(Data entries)
════
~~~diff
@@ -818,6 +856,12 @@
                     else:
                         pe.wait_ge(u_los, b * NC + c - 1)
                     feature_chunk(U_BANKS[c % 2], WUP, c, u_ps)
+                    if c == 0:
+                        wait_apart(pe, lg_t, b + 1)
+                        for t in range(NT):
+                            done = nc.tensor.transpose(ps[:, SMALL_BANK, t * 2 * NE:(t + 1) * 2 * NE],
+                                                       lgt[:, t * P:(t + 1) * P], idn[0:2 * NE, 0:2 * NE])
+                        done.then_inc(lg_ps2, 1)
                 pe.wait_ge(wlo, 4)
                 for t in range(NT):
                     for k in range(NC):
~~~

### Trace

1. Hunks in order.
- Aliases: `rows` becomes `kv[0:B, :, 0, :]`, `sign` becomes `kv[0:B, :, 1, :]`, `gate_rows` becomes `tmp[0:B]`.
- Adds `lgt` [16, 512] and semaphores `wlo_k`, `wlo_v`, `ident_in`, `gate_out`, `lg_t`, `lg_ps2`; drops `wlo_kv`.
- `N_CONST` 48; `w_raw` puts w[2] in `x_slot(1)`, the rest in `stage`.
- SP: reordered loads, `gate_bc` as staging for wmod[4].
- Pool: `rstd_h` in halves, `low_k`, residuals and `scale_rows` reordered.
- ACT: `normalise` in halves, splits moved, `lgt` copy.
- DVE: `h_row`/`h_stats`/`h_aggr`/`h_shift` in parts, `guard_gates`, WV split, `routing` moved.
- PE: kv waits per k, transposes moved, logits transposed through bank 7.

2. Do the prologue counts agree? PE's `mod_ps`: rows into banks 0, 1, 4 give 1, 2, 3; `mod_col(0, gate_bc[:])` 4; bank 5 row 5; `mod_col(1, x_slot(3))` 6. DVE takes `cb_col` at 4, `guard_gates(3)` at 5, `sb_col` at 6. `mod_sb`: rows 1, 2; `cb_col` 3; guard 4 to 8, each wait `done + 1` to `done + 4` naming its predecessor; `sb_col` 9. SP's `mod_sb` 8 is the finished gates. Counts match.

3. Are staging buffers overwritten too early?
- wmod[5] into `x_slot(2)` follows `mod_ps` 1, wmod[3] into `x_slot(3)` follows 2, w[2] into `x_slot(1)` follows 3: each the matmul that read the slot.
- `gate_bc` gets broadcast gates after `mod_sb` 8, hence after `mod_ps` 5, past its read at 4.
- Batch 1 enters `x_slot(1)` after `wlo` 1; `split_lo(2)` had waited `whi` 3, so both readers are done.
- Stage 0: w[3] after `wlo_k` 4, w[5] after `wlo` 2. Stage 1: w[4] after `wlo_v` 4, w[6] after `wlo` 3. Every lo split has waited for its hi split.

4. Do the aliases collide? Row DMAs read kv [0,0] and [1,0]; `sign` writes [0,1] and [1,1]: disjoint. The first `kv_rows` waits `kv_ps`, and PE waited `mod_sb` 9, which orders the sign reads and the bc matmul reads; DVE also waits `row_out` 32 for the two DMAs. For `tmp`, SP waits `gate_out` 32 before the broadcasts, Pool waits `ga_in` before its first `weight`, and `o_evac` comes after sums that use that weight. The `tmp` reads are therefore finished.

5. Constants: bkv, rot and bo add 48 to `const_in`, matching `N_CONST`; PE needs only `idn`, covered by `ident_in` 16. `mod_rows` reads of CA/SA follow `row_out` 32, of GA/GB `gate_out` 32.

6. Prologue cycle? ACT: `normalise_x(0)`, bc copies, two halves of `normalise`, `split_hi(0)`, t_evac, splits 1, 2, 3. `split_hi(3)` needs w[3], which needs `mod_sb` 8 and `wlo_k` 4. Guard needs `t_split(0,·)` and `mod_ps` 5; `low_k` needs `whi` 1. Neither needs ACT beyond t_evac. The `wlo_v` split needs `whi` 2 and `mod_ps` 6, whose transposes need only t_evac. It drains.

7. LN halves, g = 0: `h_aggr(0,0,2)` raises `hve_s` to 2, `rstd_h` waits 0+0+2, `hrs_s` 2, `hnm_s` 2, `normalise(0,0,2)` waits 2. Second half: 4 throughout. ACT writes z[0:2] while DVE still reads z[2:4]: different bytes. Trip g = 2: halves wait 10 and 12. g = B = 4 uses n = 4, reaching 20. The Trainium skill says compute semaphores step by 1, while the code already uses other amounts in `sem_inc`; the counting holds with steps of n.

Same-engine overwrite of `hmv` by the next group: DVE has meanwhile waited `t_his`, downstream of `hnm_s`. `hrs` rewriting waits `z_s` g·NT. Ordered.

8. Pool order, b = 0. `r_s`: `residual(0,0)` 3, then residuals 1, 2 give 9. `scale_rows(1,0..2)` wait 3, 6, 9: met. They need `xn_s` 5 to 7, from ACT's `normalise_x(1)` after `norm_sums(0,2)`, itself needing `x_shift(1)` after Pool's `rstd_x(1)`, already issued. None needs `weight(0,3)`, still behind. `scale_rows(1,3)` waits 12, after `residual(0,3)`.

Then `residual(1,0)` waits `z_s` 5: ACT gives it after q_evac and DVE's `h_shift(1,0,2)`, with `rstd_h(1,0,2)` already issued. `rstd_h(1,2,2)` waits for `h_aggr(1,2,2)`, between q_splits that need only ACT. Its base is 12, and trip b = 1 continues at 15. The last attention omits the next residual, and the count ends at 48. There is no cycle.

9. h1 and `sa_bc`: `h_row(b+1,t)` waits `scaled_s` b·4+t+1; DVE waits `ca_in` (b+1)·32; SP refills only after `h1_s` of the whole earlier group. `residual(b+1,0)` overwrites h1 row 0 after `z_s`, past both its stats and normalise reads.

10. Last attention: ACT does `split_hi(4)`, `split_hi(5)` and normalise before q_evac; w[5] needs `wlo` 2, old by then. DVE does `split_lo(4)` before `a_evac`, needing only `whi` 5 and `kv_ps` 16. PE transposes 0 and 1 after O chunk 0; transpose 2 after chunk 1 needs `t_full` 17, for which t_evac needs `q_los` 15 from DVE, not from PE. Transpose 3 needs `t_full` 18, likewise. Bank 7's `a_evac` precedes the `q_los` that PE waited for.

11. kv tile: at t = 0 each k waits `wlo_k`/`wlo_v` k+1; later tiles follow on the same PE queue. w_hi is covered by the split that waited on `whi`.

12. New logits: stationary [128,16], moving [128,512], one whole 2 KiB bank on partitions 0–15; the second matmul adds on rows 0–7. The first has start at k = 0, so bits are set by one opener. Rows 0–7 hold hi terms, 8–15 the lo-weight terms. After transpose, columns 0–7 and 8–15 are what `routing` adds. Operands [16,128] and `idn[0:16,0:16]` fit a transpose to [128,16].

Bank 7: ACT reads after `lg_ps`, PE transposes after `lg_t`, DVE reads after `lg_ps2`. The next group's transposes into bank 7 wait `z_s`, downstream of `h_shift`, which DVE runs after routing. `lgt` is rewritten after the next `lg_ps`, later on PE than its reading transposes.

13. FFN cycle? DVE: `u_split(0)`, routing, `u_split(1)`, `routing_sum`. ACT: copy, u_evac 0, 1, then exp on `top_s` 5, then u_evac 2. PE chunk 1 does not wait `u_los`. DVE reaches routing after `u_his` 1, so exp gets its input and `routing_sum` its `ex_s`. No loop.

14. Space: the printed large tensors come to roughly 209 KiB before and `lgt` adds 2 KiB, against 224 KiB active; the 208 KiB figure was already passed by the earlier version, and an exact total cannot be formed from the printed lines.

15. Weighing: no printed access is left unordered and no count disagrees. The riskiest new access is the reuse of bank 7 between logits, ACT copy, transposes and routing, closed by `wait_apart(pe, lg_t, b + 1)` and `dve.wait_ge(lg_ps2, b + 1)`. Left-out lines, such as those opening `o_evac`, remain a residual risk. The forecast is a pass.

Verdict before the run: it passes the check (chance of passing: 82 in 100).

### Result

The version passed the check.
════
» **About this task**:
Once you have read the data, reproduce all of it exactly.

» **Exercise result**:
~~~diff
@@ -818,6 +856,12 @@
                     else:
                         pe.wait_ge(u_los, b * NC + c - 1)
                     feature_chunk(U_BANKS[c % 2], WUP, c, u_ps)
+                    if c == 0:
+                        wait_apart(pe, lg_t, b + 1)
+                        for t in range(NT):
+                            done = nc.tensor.transpose(ps[:, SMALL_BANK, t * 2 * NE:(t + 1) * 2 * NE],
+                                                       lgt[:, t * P:(t + 1) * P], idn[0:2 * NE, 0:2 * NE])
+                        done.then_inc(lg_ps2, 1)
                 pe.wait_ge(wlo, 4)
                 for t in range(NT):
                     for k in range(NC):
~~~

### Trace

1. Hunks in order.
- Aliases: `rows` becomes `kv[0:B, :, 0, :]`, `sign` becomes `kv[0:B, :, 1, :]`, `gate_rows` becomes `tmp[0:B]`.
- Adds `lgt` [16, 512] and semaphores `wlo_k`, `wlo_v`, `ident_in`, `gate_out`, `lg_t`, `lg_ps2`; drops `wlo_kv`.
- `N_CONST` 48; `w_raw` puts w[2] in `x_slot(1)`, the rest in `stage`.
- SP: reordered loads, `gate_bc` as staging for wmod[4].
- Pool: `rstd_h` in halves, `low_k`, residuals and `scale_rows` reordered.
- ACT: `normalise` in halves, splits moved, `lgt` copy.
- DVE: `h_row`/`h_stats`/`h_aggr`/`h_shift` in parts, `guard_gates`, WV split, `routing` moved.
- PE: kv waits per k, transposes moved, logits transposed through bank 7.

2. Do the prologue counts agree? PE's `mod_ps`: rows into banks 0, 1, 4 give 1, 2, 3; `mod_col(0, gate_bc[:])` 4; bank 5 row 5; `mod_col(1, x_slot(3))` 6. DVE takes `cb_col` at 4, `guard_gates(3)` at 5, `sb_col` at 6. `mod_sb`: rows 1, 2; `cb_col` 3; guard 4 to 8, each wait `done + 1` to `done + 4` naming its predecessor; `sb_col` 9. SP's `mod_sb` 8 is the finished gates. Counts match.

3. Are staging buffers overwritten too early?
- wmod[5] into `x_slot(2)` follows `mod_ps` 1, wmod[3] into `x_slot(3)` follows 2, w[2] into `x_slot(1)` follows 3: each the matmul that read the slot.
- `gate_bc` gets broadcast gates after `mod_sb` 8, hence after `mod_ps` 5, past its read at 4.
- Batch 1 enters `x_slot(1)` after `wlo` 1; `split_lo(2)` had waited `whi` 3, so both readers are done.
- Stage 0: w[3] after `wlo_k` 4, w[5] after `wlo` 2. Stage 1: w[4] after `wlo_v` 4, w[6] after `wlo` 3. Every lo split has waited for its hi split.

4. Do the aliases collide? Row DMAs read kv [0,0] and [1,0]; `sign` writes [0,1] and [1,1]: disjoint. The first `kv_rows` waits `kv_ps`, and PE waited `mod_sb` 9, which orders the sign reads and the bc matmul reads; DVE also waits `row_out` 32 for the two DMAs. For `tmp`, SP waits `gate_out` 32 before the broadcasts, Pool waits `ga_in` before its first `weight`, and `o_evac` comes after sums that use that weight. The `tmp` reads are therefore finished.

5. Constants: bkv, rot and bo add 48 to `const_in`, matching `N_CONST`; PE needs only `idn`, covered by `ident_in` 16. `mod_rows` reads of CA/SA follow `row_out` 32, of GA/GB `gate_out` 32.

6. Prologue cycle? ACT: `normalise_x(0)`, bc copies, two halves of `normalise`, `split_hi(0)`, t_evac, splits 1, 2, 3. `split_hi(3)` needs w[3], which needs `mod_sb` 8 and `wlo_k` 4. Guard needs `t_split(0,·)` and `mod_ps` 5; `low_k` needs `whi` 1. Neither needs ACT beyond t_evac. The `wlo_v` split needs `whi` 2 and `mod_ps` 6, whose transposes need only t_evac. It drains.

7. LN halves, g = 0: `h_aggr(0,0,2)` raises `hve_s` to 2, `rstd_h` waits 0+0+2, `hrs_s` 2, `hnm_s` 2, `normalise(0,0,2)` waits 2. Second half: 4 throughout. ACT writes z[0:2] while DVE still reads z[2:4]: different bytes. Trip g = 2: halves wait 10 and 12. g = B = 4 uses n = 4, reaching 20. The Trainium skill says compute semaphores step by 1, while the code already uses other amounts in `sem_inc`; the counting holds with steps of n.

Same-engine overwrite of `hmv` by the next group: DVE has meanwhile waited `t_his`, downstream of `hnm_s`. `hrs` rewriting waits `z_s` g·NT. Ordered.

8. Pool order, b = 0. `r_s`: `residual(0,0)` 3, then residuals 1, 2 give 9. `scale_rows(1,0..2)` wait 3, 6, 9: met. They need `xn_s` 5 to 7, from ACT's `normalise_x(1)` after `norm_sums(0,2)`, itself needing `x_shift(1)` after Pool's `rstd_x(1)`, already issued. None needs `weight(0,3)`, still behind. `scale_rows(1,3)` waits 12, after `residual(0,3)`.

Then `residual(1,0)` waits `z_s` 5: ACT gives it after q_evac and DVE's `h_shift(1,0,2)`, with `rstd_h(1,0,2)` already issued. `rstd_h(1,2,2)` waits for `h_aggr(1,2,2)`, between q_splits that need only ACT. Its base is 12, and trip b = 1 continues at 15. The last attention omits the next residual, and the count ends at 48. There is no cycle.

9. h1 and `sa_bc`: `h_row(b+1,t)` waits `scaled_s` b·4+t+1; DVE waits `ca_in` (b+1)·32; SP refills only after `h1_s` of the whole earlier group. `residual(b+1,0)` overwrites h1 row 0 after `z_s`, past both its stats and normalise reads.

10. Last attention: ACT does `split_hi(4)`, `split_hi(5)` and normalise before q_evac; w[5] needs `wlo` 2, old by then. DVE does `split_lo(4)` before `a_evac`, needing only `whi` 5 and `kv_ps` 16. PE transposes 0 and 1 after O chunk 0; transpose 2 after chunk 1 needs `t_full` 17, for which t_evac needs `q_los` 15 from DVE, not from PE. Transpose 3 needs `t_full` 18, likewise. Bank 7's `a_evac` precedes the `q_los` that PE waited for.

11. kv tile: at t = 0 each k waits `wlo_k`/`wlo_v` k+1; later tiles follow on the same PE queue. w_hi is covered by the split that waited on `whi`.

12. New logits: stationary [128,16], moving [128,512], one whole 2 KiB bank on partitions 0–15; the second matmul adds on rows 0–7. The first has start at k = 0, so bits are set by one opener. Rows 0–7 hold hi terms, 8–15 the lo-weight terms. After transpose, columns 0–7 and 8–15 are what `routing` adds. Operands [16,128] and `idn[0:16,0:16]` fit a transpose to [128,16].

Bank 7: ACT reads after `lg_ps`, PE transposes after `lg_t`, DVE reads after `lg_ps2`. The next group's transposes into bank 7 wait `z_s`, downstream of `h_shift`, which DVE runs after routing. `lgt` is rewritten after the next `lg_ps`, later on PE than its reading transposes.

13. FFN cycle? DVE: `u_split(0)`, routing, `u_split(1)`, `routing_sum`. ACT: copy, u_evac 0, 1, then exp on `top_s` 5, then u_evac 2. PE chunk 1 does not wait `u_los`. DVE reaches routing after `u_his` 1, so exp gets its input and `routing_sum` its `ex_s`. No loop.

14. Space: the printed large tensors come to roughly 209 KiB before and `lgt` adds 2 KiB, against 224 KiB active; the 208 KiB figure was already passed by the earlier version, and an exact total cannot be formed from the printed lines.

15. Weighing: no printed access is left unordered and no count disagrees. The riskiest new access is the reuse of bank 7 between logits, ACT copy, transposes and routing, closed by `wait_apart(pe, lg_t, b + 1)` and `dve.wait_ge(lg_ps2, b + 1)`. Left-out lines, such as those opening `o_evac`, remain a residual risk. The forecast is a pass.

Verdict before the run: it passes the check (chance of passing: 82 in 100).

### Result

The version passed the check.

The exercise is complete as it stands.